Rene, eu gostaria de comentar o seu post. Eu concordo com muitos pontos que você colocou, a forte depedência de ferramentas muitas vezes é um impecilio para a implementação do processo de Gerenciamento de Capacidade, mas creio que o maior impendimento para a implatação desse processo é falta de conhecimento por parte de alguns lideres do beneficio que esse processo traz para toda a organização, trabalho com gerenciamento de capacidade a pouco mais de 7 anos e posso te garantir que a falta de conhecimento do processo é enorme. Mais um desafio para nós que trabalhamos e buscando difundir melhores práticas.
Um abraço.
Olá Zanardo! Estou contigo e não abro. Dá pra contar nos dedos as empresas que realmente entendem os beneficios e aplicam de forma eficiente o Gerenciamento de Capacidade. Obrigado por agregar conhecimento e por nos acompanhar!
Grande abraço!
Legal Renê.
Vou chover no molhado, mas segue uma contribuição.
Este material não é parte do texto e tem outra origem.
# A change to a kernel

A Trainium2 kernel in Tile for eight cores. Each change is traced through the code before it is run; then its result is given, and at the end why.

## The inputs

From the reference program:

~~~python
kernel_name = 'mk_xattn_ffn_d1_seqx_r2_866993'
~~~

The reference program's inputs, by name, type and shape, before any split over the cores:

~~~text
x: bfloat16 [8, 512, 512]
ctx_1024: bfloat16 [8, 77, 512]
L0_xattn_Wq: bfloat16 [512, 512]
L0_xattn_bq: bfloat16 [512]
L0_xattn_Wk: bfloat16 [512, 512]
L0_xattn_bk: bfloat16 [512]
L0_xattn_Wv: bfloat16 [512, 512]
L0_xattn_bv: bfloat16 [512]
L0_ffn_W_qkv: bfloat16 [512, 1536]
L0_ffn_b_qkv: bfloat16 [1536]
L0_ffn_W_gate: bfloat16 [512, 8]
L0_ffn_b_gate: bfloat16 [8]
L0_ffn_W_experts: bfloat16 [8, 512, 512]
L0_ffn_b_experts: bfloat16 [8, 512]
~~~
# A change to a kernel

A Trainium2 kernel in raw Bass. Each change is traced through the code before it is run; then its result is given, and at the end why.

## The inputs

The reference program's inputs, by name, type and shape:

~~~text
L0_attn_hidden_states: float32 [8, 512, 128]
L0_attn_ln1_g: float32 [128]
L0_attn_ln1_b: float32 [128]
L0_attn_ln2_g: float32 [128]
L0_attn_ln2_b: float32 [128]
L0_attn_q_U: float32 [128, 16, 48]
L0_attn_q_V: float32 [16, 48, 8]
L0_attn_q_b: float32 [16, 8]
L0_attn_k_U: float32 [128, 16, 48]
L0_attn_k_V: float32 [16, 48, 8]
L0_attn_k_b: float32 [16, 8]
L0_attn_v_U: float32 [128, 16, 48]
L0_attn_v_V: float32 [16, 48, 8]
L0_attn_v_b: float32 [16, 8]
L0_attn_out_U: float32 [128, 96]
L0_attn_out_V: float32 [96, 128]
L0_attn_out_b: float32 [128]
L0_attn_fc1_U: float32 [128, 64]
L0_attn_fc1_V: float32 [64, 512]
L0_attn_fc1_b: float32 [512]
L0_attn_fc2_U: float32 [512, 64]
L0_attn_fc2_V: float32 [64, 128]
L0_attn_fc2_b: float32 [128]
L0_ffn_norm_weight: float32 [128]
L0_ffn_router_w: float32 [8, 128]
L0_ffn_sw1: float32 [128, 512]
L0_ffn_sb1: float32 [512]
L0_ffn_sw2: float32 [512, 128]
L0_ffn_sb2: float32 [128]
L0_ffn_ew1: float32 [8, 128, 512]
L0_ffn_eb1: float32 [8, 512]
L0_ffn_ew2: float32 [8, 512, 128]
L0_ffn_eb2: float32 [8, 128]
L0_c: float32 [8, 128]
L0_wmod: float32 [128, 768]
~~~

Gestão da Capacidade é estratégia e prática essencial para o plano de continuidade e crescimento sustentável dos negócios. Deve estar Está diretamente ligado ao negócio da empresa. Ela é viável mediante recursos de monitoramento e relatórios estatísticos, que podem ser gerados e alimentados manualmente ou por cruzamento de muitos dados, oriúndos, por exemplo, das aplicações de service desk (Qualitor, Remedy). O Essencial nestes casos é que o gestor de capacidade saiba:
O que tem; Onde esta: O que deverá ter e onde devera estar, em curto, médio e longo prazo.
André, obrigado pela preciosa contribuição! Abraços e obrigado por nos acompanhar!
Concordo com o Renê no que diz respeito a dependência de ferramentas de monitoração e configuração como também com os leitores onde em seus posts relataram a dificuldade de conscientização das pessoas e líderes na importância da implantação deste serviço. Estou começando a implantar a Gestão de Capacidade no SERPRO e agradeço a contribuição desta leitura. Abraços!
André, fico feliz em saber que o conteudo ajudou. Boa sorte em seu projeto, e sinta-se a vontade para comentar descobertas (boas ou ruins) que tenha durante o caminho.
Abraços e obrigado por nos acompanhar!